I am starting to experiment more with my evening meals and have discovered some new and tasty recipes that are low in carbs but are also very filling. One of those meals was a baked eggplant with mince and cheese. It tasted amazing and I will definitely be eating that again!
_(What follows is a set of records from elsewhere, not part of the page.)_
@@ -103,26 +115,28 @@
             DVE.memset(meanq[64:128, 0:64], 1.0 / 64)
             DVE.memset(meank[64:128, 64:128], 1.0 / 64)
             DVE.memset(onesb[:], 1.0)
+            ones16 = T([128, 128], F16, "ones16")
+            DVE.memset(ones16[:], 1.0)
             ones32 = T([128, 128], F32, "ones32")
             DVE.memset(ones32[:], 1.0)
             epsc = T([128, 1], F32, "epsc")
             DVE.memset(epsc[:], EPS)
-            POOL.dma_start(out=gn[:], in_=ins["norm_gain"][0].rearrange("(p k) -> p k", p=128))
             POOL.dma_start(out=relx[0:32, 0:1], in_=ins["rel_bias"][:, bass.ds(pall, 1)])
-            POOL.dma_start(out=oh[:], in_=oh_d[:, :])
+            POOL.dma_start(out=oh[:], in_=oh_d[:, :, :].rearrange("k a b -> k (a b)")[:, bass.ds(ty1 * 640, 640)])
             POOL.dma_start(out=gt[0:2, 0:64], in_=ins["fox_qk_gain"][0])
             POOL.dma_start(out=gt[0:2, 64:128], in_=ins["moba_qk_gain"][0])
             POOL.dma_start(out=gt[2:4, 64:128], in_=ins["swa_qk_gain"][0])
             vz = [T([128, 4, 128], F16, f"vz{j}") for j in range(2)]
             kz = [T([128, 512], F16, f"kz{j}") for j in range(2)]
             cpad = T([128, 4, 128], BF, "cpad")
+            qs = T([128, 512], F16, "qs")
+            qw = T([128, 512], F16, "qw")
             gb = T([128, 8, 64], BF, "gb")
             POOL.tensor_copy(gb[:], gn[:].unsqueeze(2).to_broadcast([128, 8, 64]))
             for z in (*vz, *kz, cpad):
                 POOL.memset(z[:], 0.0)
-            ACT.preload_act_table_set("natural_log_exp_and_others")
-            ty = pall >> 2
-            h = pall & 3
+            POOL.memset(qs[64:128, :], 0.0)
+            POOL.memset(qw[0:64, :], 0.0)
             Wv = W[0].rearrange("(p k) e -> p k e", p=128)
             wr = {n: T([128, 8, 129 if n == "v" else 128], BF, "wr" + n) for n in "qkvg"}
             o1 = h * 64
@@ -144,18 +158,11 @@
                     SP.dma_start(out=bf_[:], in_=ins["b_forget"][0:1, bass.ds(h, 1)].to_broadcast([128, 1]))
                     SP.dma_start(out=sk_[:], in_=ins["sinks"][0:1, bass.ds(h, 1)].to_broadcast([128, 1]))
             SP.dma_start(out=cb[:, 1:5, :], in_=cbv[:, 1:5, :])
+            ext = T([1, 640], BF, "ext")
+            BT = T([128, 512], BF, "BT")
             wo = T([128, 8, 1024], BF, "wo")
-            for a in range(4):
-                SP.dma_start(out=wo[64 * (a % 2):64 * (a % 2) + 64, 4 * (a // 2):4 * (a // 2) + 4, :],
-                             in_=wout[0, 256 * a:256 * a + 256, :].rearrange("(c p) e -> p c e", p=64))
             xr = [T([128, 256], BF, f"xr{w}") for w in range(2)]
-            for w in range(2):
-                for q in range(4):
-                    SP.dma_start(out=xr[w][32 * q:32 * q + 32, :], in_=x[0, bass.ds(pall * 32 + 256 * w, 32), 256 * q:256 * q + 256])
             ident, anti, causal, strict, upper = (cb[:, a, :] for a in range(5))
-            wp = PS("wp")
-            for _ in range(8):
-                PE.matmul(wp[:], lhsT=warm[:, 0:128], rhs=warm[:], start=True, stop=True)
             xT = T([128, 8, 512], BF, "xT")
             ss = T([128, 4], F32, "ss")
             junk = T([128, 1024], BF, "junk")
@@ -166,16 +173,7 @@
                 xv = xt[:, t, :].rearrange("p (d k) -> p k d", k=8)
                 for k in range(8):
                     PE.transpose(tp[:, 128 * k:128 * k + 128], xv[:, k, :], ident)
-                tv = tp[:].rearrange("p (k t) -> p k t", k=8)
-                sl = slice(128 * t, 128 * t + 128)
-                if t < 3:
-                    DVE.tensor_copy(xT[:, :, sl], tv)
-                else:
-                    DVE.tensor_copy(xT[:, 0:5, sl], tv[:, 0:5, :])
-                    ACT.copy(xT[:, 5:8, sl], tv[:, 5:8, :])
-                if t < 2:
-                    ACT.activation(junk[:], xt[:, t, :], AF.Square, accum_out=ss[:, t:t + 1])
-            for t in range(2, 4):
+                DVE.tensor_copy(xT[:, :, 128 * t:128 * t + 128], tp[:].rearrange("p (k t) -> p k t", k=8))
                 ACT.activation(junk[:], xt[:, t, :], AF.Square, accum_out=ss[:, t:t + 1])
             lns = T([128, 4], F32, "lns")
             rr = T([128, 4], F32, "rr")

I measured and weighed myself today and discovered no change in either a loss of weight or size. I wasn’t shocked because this is normal for keto diets. Here is a great explination I picked up from Reddit:
“Fat loss and weight loss are two separate things, you’ll have swings in weight loss but your fat loss is constant as long as you keep a caloric deficit. After you lose the initial water weight you’ll slowly regain it as your body adapts to keto, this means that you can have rapid weight loss during the first three weeks and then a really slow loss (or plateau) for several weeks, sometimes months, when you gain back those 5-10 lbs of water. During all this time you’re still losing fat if you’re keeping a caloric deficit, the fluctuations is body weight (water, food in the digestive system) are just masking the fat loss.
Say you’re at a caloric deficit of 500 kcal, the first three weeks you’ll lose 21 * 500 = 10,500 kcal, which is 10,500 / 3,500 = 3 pound of actual fat. On top of this you’ll lose the 5-10 lbs of water, so you might see it as this:
Week 1: 5 lbs (-4 water, -1 fat)
Week 2: 3 lbs (-2 water, -1 fat)
Week 3: 2 lbs (-1 water, -1 fat)
Week 4: 1 lbs ( 0 water, -1 fat)
Week 5: 0 lbs (+1 water, -1 fat)
Week 6: 0 lbs (+1 water, -1 fat)
Week 7: 0 lbs (+1 water, -1 fat)
Week 8: 0 lbs (+1 water, -1 fat)
Week 9: 0 lbs (+1 water, -1 fat)
Week 10: 0 lbs (+1 water, -1 fat)
Week 11: 1 lbs ( 0 water, -1 fat)
So you lose “weight” the first weeks as you lose both water and fat, and then at the fifth week you stall as you start gaining back the 6 lbs of water. If you gain back 1 lb of water weight per week you’ll have six weeks of stalling before you start losing 1 lb per week again, and by that point you’ve actually lost those 10 lbs in real fat (four weeks of weight loss, six weeks of stalling, but actually losing 1 lbs of fat per week). You might gain back more water, or less water, or more rapidly, or less rapidly, you might seem to gain weight or only lose after plateaus.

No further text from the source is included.